On the contrary, as fermentation processes have become more nuanced and scientifically more advanced, natural coffees are becoming increasingly popular amongst specialty coffee roasters and drinkers alike.

Choosing between washed and natural coffees depends on whether you enjoy flavor profiles that are more mild and smooth vs coffees that are fuller-flavored and fruit-forward.

Either way, you're looking at an interesting and unique coffee experience.

Honey, Anaerobic, and Fermentation Processing

Washed and natural are the most popular forms of coffee processing, but in recent years, additional processing methods such as the honey process and other processing methods have gained popularity amongst producers and drinkers alike.

Honey Processing

Honey processing was popularized in Costa Rica and El Salvador and is often thought of as a compromise between washed and natural processing. Rather than removing all the fruit of the coffee cherry ala washed process, honey processing involves removing just the outer skin of the cherry and allowing the rest of the fruit to remain intact during drying.

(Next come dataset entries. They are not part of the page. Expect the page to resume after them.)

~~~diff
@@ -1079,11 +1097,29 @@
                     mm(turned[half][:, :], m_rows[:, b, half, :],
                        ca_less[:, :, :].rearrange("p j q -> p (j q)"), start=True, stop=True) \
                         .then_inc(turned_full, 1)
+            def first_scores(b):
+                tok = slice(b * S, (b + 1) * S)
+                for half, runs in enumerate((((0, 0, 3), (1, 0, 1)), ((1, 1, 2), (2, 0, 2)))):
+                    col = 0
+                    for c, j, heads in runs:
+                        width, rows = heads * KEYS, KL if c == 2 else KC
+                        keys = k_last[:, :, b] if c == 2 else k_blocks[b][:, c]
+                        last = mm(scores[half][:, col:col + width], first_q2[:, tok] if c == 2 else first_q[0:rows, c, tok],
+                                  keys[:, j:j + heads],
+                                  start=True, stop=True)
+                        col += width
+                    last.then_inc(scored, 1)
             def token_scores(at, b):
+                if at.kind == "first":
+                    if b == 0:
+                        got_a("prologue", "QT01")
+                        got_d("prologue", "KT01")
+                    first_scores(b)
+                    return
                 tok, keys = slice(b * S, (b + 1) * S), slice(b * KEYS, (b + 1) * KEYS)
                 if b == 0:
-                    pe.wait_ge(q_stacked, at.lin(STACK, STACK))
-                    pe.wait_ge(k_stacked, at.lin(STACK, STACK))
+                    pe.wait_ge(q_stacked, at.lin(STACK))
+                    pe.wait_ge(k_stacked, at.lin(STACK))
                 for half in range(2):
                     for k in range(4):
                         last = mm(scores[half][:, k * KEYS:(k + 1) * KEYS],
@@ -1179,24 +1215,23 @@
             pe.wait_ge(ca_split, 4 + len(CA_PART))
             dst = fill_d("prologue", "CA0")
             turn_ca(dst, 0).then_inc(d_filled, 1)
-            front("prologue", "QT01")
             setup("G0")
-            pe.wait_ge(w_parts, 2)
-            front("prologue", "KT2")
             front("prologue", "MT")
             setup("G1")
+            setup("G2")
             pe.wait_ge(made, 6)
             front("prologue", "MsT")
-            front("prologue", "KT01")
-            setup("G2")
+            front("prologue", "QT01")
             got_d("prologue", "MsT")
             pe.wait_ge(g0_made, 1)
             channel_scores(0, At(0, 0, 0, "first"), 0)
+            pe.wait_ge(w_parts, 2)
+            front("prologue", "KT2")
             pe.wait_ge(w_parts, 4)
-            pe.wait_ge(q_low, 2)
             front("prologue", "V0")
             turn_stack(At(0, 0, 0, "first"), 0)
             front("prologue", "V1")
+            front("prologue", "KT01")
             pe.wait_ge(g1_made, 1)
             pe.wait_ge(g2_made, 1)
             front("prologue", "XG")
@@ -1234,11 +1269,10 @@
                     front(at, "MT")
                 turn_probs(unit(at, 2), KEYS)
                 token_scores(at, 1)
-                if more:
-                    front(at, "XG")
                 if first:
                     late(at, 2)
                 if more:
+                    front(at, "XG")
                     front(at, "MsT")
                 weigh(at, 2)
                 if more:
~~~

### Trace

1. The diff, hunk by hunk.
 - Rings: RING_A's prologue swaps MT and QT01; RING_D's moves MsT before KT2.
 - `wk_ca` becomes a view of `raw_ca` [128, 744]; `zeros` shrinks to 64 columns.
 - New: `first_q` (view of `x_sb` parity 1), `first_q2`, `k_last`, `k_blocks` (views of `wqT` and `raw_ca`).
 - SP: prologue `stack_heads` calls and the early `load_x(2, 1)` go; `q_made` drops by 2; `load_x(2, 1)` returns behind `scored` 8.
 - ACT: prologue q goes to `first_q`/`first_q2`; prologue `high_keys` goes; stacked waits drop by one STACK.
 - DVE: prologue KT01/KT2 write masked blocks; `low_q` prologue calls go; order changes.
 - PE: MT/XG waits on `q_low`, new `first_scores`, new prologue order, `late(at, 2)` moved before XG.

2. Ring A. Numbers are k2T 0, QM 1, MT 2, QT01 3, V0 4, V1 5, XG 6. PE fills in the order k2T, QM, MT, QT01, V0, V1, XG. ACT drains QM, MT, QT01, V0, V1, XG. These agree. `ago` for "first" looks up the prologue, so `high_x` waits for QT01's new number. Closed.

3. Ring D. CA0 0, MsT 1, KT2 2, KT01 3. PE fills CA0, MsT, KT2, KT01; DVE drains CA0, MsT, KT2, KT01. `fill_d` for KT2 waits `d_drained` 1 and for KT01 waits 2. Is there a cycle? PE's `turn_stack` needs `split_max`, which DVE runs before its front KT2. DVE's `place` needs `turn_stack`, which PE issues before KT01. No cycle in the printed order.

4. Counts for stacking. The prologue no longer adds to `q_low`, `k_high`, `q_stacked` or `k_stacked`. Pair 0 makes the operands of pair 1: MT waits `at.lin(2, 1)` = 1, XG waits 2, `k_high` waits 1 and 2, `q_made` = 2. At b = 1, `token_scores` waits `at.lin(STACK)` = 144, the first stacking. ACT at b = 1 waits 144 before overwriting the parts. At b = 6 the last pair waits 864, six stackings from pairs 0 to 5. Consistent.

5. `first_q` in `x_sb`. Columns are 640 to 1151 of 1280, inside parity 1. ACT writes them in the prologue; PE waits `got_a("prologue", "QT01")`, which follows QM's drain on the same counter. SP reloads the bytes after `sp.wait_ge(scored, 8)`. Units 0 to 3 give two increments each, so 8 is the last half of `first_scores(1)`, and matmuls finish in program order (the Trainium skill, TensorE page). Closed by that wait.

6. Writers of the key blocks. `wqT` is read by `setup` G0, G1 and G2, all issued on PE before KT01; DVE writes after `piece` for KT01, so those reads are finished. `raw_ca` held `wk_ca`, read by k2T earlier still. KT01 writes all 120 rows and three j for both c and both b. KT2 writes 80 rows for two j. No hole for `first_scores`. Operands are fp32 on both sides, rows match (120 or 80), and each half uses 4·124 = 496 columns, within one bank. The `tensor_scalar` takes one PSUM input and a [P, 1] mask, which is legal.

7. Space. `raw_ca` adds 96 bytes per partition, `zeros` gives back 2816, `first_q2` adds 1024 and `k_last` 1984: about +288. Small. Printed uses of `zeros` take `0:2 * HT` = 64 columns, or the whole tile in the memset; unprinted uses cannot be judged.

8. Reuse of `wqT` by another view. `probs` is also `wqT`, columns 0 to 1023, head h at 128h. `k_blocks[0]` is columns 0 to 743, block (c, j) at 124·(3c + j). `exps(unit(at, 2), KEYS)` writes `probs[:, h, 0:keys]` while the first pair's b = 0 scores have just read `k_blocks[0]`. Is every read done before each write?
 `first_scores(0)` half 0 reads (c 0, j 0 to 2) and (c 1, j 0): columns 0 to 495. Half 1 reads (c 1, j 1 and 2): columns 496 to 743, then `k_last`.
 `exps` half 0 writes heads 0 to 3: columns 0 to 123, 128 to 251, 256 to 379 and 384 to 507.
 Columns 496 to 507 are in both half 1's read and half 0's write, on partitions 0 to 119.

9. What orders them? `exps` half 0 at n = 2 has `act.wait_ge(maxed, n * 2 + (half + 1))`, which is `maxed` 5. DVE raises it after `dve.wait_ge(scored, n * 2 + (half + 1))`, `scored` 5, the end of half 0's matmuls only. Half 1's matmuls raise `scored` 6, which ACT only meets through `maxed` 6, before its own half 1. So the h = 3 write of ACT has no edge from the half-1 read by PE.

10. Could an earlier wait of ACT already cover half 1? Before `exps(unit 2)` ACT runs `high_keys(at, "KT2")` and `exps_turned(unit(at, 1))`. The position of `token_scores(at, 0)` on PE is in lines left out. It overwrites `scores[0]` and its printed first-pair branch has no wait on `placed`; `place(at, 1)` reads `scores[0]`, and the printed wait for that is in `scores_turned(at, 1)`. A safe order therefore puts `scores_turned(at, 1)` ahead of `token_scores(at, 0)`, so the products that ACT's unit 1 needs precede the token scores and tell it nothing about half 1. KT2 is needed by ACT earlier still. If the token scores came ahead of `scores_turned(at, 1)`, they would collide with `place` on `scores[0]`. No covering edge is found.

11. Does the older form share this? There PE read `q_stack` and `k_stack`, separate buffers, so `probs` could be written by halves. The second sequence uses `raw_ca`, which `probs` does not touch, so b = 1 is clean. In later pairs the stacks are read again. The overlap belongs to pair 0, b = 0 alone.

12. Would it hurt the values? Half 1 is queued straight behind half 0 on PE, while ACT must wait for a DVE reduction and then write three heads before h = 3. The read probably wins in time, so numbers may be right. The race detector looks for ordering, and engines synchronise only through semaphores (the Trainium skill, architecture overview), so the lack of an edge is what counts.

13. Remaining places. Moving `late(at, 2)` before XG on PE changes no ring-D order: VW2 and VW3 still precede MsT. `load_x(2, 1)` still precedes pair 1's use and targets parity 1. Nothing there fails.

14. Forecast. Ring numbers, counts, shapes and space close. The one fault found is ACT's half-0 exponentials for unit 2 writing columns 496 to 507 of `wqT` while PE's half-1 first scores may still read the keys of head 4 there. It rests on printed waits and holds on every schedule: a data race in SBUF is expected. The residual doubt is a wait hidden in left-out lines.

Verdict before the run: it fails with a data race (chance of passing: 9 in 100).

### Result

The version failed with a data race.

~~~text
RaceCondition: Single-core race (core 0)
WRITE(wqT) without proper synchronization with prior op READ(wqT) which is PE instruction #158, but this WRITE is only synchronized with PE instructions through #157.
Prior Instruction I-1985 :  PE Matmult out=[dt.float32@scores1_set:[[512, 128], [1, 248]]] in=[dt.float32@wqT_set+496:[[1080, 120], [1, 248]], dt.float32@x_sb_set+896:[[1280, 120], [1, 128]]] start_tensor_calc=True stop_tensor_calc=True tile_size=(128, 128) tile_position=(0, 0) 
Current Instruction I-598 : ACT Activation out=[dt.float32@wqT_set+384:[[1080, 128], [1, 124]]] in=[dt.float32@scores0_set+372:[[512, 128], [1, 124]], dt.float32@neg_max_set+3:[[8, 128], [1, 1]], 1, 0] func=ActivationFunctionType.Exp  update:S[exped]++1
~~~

Honey processed coffees tend to have the sweetness of a natural, but the balance and clean-profile of a washed coffee.

Anaerobic and Fermentation – Emerging Processing Methods

Processing methods involving fermentation within sealed tanks and with added compounds have become increasingly popular. Often these processing methods result in a boozier cup profile. Roasters and baristas alike are still discovering the qualities of these modern processing methods.